It’s no longer becoming an enjoyable experience to view a Nintendo Direct or a Sony State of Play, even an XBOX Showcase. It’s a chore, and can be somewhat painful when each company can’t respectively deliver the goods. No, I was not expecting Mario Kart 9, or Breath of the Wild 2 today, and sure there were some great showings from the Big N that included Kirby and the Forgotten Land, Xenoblade Chronicles 3 and the return of critically acclaimed pack-in title for the Wii, Nintendo Switch Sports. But let’s call it how it is; underwhelming, and it’s a trend that continues to plague these presentations. As the meme goes “this could have been an email”, but I would expect these digital showcases to continue in hopes that studios and manufacturers can appease their stakeholders, because they aren’t speaking to the devout.
Let’s look at it from where Nintendo skewed from the traditional E3 on-stage showcase to what would push a new format throughout the industry. When the Big N were struggling to push Wii U’s out the door, they ultimately had zero reason to show up to the big event, birthing their own presentation for an intimate look into what was coming for the polarising hardware. The genius of Former Global head at Nintendo, The Late Satoru Iwata proved to be not only a great mind within development, but an entertaining figure that spearheaded these digital exhibitions to success. Heralded for their choice to go “one-on-one” with their userbase, Nintendo had struck gold, a recipe for an ongoing series that would definitively become the norm in 2020 – this of course being a forced outcome due to the ongoing global pandemic.

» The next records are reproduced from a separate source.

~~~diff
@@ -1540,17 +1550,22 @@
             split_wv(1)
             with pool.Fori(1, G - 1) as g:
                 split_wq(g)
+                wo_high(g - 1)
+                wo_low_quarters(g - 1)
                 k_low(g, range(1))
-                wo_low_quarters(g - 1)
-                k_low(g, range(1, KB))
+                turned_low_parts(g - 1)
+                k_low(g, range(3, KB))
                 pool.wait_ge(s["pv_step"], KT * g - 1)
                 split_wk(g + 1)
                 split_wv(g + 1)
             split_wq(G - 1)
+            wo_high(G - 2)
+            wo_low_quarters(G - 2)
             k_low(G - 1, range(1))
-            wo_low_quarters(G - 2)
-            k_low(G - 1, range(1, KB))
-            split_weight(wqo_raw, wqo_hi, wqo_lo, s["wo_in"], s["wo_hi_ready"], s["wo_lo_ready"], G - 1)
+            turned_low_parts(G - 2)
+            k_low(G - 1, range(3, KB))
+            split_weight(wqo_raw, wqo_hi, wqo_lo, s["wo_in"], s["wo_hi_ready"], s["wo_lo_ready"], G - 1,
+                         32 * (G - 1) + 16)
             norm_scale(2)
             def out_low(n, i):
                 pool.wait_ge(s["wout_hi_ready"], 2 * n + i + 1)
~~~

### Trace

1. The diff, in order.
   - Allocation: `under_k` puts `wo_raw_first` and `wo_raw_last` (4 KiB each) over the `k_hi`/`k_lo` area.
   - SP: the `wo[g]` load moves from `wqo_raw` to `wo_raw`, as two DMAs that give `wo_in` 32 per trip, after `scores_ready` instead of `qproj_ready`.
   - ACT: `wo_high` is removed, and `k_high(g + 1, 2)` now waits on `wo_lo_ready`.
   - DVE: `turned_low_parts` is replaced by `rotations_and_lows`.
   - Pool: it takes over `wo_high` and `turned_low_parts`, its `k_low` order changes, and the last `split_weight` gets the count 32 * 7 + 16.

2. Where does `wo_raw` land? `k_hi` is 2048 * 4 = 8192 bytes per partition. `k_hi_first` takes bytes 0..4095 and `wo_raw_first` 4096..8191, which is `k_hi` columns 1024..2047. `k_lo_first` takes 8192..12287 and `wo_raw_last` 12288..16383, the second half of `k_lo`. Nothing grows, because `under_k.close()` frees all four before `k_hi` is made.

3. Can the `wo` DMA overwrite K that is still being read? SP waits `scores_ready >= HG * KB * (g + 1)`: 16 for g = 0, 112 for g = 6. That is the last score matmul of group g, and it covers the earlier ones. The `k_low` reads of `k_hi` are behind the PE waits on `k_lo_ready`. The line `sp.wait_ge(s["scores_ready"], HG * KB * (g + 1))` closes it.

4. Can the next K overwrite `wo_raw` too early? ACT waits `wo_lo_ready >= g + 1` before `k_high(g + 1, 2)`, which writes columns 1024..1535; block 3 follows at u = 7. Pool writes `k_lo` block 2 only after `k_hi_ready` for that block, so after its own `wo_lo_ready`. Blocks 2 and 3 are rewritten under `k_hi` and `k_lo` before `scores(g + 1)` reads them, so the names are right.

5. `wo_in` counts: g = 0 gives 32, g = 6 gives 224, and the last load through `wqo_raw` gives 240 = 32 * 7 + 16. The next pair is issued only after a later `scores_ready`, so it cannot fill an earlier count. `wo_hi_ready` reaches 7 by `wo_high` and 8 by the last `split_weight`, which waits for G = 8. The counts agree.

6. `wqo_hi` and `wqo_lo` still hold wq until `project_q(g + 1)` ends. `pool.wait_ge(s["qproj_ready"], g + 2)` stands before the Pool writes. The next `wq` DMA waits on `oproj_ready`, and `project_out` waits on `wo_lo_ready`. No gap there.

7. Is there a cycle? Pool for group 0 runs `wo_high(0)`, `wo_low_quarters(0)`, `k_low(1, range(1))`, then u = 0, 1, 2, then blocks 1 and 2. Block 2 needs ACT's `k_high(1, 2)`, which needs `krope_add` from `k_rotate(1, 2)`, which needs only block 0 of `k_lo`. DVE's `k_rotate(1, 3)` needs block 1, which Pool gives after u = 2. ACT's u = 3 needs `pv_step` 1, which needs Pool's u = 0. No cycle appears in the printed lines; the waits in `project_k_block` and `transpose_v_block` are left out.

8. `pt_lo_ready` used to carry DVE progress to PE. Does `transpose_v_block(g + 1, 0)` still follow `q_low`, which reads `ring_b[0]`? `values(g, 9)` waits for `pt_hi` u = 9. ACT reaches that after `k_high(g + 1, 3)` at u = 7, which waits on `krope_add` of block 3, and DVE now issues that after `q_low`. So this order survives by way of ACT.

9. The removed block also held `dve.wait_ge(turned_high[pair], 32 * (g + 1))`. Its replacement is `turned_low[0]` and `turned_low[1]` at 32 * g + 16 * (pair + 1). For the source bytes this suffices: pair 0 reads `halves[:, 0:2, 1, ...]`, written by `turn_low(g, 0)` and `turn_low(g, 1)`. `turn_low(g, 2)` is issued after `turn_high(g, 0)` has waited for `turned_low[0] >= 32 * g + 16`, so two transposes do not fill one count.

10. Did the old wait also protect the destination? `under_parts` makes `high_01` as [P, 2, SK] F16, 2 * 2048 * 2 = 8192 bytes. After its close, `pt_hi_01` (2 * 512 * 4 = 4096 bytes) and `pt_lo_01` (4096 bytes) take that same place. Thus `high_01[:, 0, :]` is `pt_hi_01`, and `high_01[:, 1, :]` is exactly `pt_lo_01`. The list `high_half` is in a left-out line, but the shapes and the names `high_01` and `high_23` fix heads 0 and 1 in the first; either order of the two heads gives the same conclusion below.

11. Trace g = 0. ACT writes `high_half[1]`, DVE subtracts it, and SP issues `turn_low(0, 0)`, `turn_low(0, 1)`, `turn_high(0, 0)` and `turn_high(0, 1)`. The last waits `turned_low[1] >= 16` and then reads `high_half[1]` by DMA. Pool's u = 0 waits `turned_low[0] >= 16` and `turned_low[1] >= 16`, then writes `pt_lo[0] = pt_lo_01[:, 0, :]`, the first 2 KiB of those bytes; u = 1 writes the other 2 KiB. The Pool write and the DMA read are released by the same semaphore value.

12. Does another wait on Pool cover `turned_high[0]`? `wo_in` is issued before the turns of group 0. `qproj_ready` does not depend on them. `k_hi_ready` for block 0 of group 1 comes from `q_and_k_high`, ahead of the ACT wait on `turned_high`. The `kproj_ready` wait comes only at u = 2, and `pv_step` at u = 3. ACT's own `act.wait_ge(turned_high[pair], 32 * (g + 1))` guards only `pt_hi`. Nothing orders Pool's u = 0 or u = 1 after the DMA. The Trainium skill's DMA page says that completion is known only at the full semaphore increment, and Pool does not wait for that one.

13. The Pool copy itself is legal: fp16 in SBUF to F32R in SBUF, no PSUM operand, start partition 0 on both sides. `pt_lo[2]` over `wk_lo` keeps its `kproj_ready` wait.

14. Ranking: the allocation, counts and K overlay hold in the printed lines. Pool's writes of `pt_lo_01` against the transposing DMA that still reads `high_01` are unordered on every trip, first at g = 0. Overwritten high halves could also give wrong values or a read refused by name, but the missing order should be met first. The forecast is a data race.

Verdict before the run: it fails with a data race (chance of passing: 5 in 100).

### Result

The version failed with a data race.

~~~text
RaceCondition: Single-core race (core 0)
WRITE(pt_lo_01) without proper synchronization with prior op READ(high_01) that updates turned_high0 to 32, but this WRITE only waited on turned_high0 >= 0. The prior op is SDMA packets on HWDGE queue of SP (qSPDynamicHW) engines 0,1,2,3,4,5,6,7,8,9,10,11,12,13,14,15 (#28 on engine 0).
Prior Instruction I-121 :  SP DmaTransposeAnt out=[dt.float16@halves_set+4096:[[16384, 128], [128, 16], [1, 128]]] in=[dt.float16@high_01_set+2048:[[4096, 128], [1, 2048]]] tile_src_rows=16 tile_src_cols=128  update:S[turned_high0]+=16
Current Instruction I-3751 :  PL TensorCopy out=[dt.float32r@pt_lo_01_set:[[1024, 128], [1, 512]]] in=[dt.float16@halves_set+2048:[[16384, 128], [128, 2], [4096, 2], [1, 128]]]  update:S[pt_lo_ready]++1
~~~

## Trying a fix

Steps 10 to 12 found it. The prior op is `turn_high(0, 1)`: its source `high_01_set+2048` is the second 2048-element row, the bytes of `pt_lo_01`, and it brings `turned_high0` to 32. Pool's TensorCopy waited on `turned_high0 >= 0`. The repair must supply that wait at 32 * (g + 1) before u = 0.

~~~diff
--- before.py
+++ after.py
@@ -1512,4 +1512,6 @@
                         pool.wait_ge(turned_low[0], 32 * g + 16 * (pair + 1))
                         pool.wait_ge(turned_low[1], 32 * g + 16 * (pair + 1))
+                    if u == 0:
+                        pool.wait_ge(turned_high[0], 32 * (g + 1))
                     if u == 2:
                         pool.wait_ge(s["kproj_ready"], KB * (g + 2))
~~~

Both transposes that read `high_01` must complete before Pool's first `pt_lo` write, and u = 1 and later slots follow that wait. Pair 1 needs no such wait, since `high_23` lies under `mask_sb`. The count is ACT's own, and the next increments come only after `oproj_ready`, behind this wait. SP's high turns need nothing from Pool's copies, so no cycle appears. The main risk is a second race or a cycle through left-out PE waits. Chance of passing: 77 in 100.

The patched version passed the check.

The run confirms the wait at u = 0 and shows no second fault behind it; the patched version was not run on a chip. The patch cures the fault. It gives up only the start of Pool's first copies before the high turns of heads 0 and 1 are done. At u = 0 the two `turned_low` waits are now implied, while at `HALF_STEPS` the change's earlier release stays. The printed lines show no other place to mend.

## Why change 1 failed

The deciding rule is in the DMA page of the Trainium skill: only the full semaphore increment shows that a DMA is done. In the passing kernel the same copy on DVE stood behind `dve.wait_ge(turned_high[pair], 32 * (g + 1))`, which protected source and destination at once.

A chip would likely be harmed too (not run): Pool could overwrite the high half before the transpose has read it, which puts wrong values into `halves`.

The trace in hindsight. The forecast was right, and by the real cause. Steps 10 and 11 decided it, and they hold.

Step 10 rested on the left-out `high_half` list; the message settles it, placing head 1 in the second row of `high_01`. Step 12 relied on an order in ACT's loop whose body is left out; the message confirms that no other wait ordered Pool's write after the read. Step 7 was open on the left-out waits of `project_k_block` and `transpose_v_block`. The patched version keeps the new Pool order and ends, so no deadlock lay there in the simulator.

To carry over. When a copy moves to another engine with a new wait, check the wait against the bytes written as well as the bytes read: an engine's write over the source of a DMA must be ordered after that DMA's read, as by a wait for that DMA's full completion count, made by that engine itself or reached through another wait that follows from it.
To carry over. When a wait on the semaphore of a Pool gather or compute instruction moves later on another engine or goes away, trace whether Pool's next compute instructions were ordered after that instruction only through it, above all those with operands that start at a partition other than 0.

After Iwata’s untimely passing, questions were raised as to how Directs’ would continue without the leader’s guidance or creativity. Well, we’re at a stalemate with new showcases simply dumping subpar gaming titles that would be appreciated more as trailer drops on social media, or pressers. Sure, it does help smaller titles get more eyes, but the influence is much the same so I’m not too sure where the gain is. Digital impressions are important, and that’s where the numbers for each showcase tell a tale of Nintendo’s dubious traits, holding out for major reveals and release dates late in the game. I will say that it’s a positive that the Big N do hold out on revealing any definitive dates, unlike their competitors giving the risk of constantly announcing delays, much as they did with last generation titles Mario Kart 8, Donkey Kong Country: Tropical Freeze, Super Mario 3D World just to name a few.
Former Global President & CEO of Nintendo, The Late Satoru Iwata (Credit: Nintendo)
But we’re here in 2022, in “endemic mode”, with the world opening up and the gaming industry ready to boom once again, but the need for a digital showcase this early on in the year is unnecessary. There were three major announcements if anything from today that escalated any excitement, but in a total of two minutes. Then, some mid-tier titles to keep up busy or distracted for a while, but the rest are forgettable. I’m not trying to insult anyone, which is why I’m leaving names out here, but it’s insulting to an audience of gamers to project a fresh display of content when a great portion of your show was simply rehashes and ports. These presentations should be touted as special events that excite the industry for fresh intellectual properties, new ideas in hardware and games that awe and excite. Not random trailer drops, which is widespread within each respective brand.
Iwata’s vision for exemplary deliveries, and sparse displays that grant quality for fans has been watered down for pressers that simply give gamers “a quick fix”. PlayStation have somewhat improved their showing by bringing out the big guns since the announcement of the PlayStation 5 release, while XBOX have refined theirs with an “in-studio” like program, accompanied with a host of interviews with each developer, and an extended looks into their ever-growing acquisitions. After today, Nintendo no longer lead these digital exhibitions for quality, rather quantity and most of the time that means rarely anything. What qualifies for a Direct these days is a blip on the radar, rather than earthshattering announcements. From what I’m gauging, it’s not about making waves throughout the industry, it’s now an effort to appease the shareholder or apologist.
When E3’s digital rollout premieres in June, we’re either coming in to expect lukewarm announcements to buffer and bottleneck each trailer thread, because at this point it’s incredibly obnoxious of each company, or either absurd of us gamers to expect any more. A news article or simply a plain press release no longer holds its weight, rather a need for that big red screen to shine bright in our faces, with that magic word “Direct” to only disappoint. I implore the ‘big three’ to hold back on these sparse presentations instead of rolling out a teaser that says “Don’t come and expect Breath of the Wild, or Mario Kart 9” which they basically did on twitter last week, yet still a large portion of its viewership tuned in to expect news on both of those titles, only to walk away empty handed. I on the other hand, observed as someone with critique in how the show was structured; poorly.